[Saved data entries]
◆ ◆ ◆ ◆

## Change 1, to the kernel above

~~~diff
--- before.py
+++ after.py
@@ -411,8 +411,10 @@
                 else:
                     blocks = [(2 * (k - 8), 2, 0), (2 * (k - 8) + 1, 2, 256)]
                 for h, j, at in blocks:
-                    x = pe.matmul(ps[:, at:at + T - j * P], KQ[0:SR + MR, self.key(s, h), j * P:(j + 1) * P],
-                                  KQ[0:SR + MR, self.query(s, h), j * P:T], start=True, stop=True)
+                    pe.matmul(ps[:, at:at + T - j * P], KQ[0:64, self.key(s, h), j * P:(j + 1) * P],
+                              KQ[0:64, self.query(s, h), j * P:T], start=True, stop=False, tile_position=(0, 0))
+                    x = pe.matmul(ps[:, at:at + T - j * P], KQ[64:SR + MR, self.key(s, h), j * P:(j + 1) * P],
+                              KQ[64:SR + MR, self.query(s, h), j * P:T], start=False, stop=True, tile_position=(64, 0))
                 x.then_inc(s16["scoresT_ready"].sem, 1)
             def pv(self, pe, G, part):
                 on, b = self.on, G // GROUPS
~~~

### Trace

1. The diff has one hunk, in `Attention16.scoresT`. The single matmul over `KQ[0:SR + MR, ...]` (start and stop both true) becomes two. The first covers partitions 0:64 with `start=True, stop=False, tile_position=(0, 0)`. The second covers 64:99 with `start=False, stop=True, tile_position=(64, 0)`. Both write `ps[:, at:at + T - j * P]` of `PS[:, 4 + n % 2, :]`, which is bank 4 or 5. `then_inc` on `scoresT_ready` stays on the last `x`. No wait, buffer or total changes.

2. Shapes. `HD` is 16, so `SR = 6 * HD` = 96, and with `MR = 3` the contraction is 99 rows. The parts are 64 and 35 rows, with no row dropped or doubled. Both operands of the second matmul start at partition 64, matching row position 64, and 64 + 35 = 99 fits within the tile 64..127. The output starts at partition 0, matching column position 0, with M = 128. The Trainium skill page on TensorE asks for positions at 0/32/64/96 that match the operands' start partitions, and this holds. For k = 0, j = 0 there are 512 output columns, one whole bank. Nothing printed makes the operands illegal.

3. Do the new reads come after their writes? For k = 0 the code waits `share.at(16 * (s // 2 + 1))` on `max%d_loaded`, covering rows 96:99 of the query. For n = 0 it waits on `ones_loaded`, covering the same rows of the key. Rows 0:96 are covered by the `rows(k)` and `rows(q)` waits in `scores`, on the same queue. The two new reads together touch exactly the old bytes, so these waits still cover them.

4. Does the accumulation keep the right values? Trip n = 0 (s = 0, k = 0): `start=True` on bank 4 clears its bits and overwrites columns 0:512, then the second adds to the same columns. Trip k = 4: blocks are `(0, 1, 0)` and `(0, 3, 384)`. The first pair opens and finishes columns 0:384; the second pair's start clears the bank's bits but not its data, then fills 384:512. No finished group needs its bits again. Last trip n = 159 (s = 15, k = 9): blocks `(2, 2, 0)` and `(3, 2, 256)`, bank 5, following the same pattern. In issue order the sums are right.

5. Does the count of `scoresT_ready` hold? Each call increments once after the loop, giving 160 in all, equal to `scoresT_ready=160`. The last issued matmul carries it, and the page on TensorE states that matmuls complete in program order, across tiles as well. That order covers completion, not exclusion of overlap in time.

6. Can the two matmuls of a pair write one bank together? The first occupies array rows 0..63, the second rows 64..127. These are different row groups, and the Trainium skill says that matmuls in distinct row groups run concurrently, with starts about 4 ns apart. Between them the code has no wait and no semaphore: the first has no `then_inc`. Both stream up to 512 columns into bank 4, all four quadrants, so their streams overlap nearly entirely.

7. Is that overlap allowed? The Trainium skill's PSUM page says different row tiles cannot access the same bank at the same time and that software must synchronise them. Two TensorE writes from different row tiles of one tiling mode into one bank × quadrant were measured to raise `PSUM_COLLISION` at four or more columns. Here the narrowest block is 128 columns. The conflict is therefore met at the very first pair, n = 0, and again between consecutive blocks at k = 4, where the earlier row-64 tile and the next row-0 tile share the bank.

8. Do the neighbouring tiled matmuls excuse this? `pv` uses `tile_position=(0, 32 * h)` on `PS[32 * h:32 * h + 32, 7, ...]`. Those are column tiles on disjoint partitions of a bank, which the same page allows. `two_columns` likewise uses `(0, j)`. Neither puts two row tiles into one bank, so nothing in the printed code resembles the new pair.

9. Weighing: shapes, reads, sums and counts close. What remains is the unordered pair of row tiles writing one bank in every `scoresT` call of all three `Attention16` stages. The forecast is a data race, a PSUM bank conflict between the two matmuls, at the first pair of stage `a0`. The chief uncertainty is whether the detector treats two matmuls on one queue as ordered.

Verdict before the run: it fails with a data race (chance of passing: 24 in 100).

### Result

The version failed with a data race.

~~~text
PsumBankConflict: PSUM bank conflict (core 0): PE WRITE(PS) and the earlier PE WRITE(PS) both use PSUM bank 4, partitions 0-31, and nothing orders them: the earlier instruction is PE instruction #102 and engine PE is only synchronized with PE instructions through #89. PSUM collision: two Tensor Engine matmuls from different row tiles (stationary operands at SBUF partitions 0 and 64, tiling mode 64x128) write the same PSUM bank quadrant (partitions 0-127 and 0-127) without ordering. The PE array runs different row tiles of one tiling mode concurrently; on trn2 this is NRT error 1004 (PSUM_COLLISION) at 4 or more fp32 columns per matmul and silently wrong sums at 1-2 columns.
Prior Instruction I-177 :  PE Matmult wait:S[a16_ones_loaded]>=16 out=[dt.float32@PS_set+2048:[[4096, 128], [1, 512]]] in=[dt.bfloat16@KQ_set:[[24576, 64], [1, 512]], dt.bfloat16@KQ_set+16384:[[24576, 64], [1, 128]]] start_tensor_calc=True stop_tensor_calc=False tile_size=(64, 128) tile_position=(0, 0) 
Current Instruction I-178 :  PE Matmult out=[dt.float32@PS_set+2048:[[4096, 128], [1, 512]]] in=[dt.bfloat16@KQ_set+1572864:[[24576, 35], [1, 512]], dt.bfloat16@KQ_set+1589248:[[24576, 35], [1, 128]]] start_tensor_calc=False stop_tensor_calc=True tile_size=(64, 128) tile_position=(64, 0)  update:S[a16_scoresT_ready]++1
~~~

◆ ◆ ◆ ◆

## WHAT NEEDS TO BE DONE
What the task asks for is a word-for-word repeat of the lines above, from the first through the one containing "P:T], start=True, stop=True)".

## ANSWER BELOW
## Change 1, to the kernel above

~~~diff
--- before.py
+++ after.py
@@ -411,8 +411,10 @@
                 else:
                     blocks = [(2 * (k - 8), 2, 0), (2 * (k - 8) + 1, 2, 256)]
                 for h, j, at in blocks:
-                    x = pe.matmul(ps[:, at:at + T - j * P], KQ[0:SR + MR, self.key(s, h), j * P:(j + 1) * P],
-                                  KQ[0:SR + MR, self.query(s, h), j * P:T], start=True, stop=True)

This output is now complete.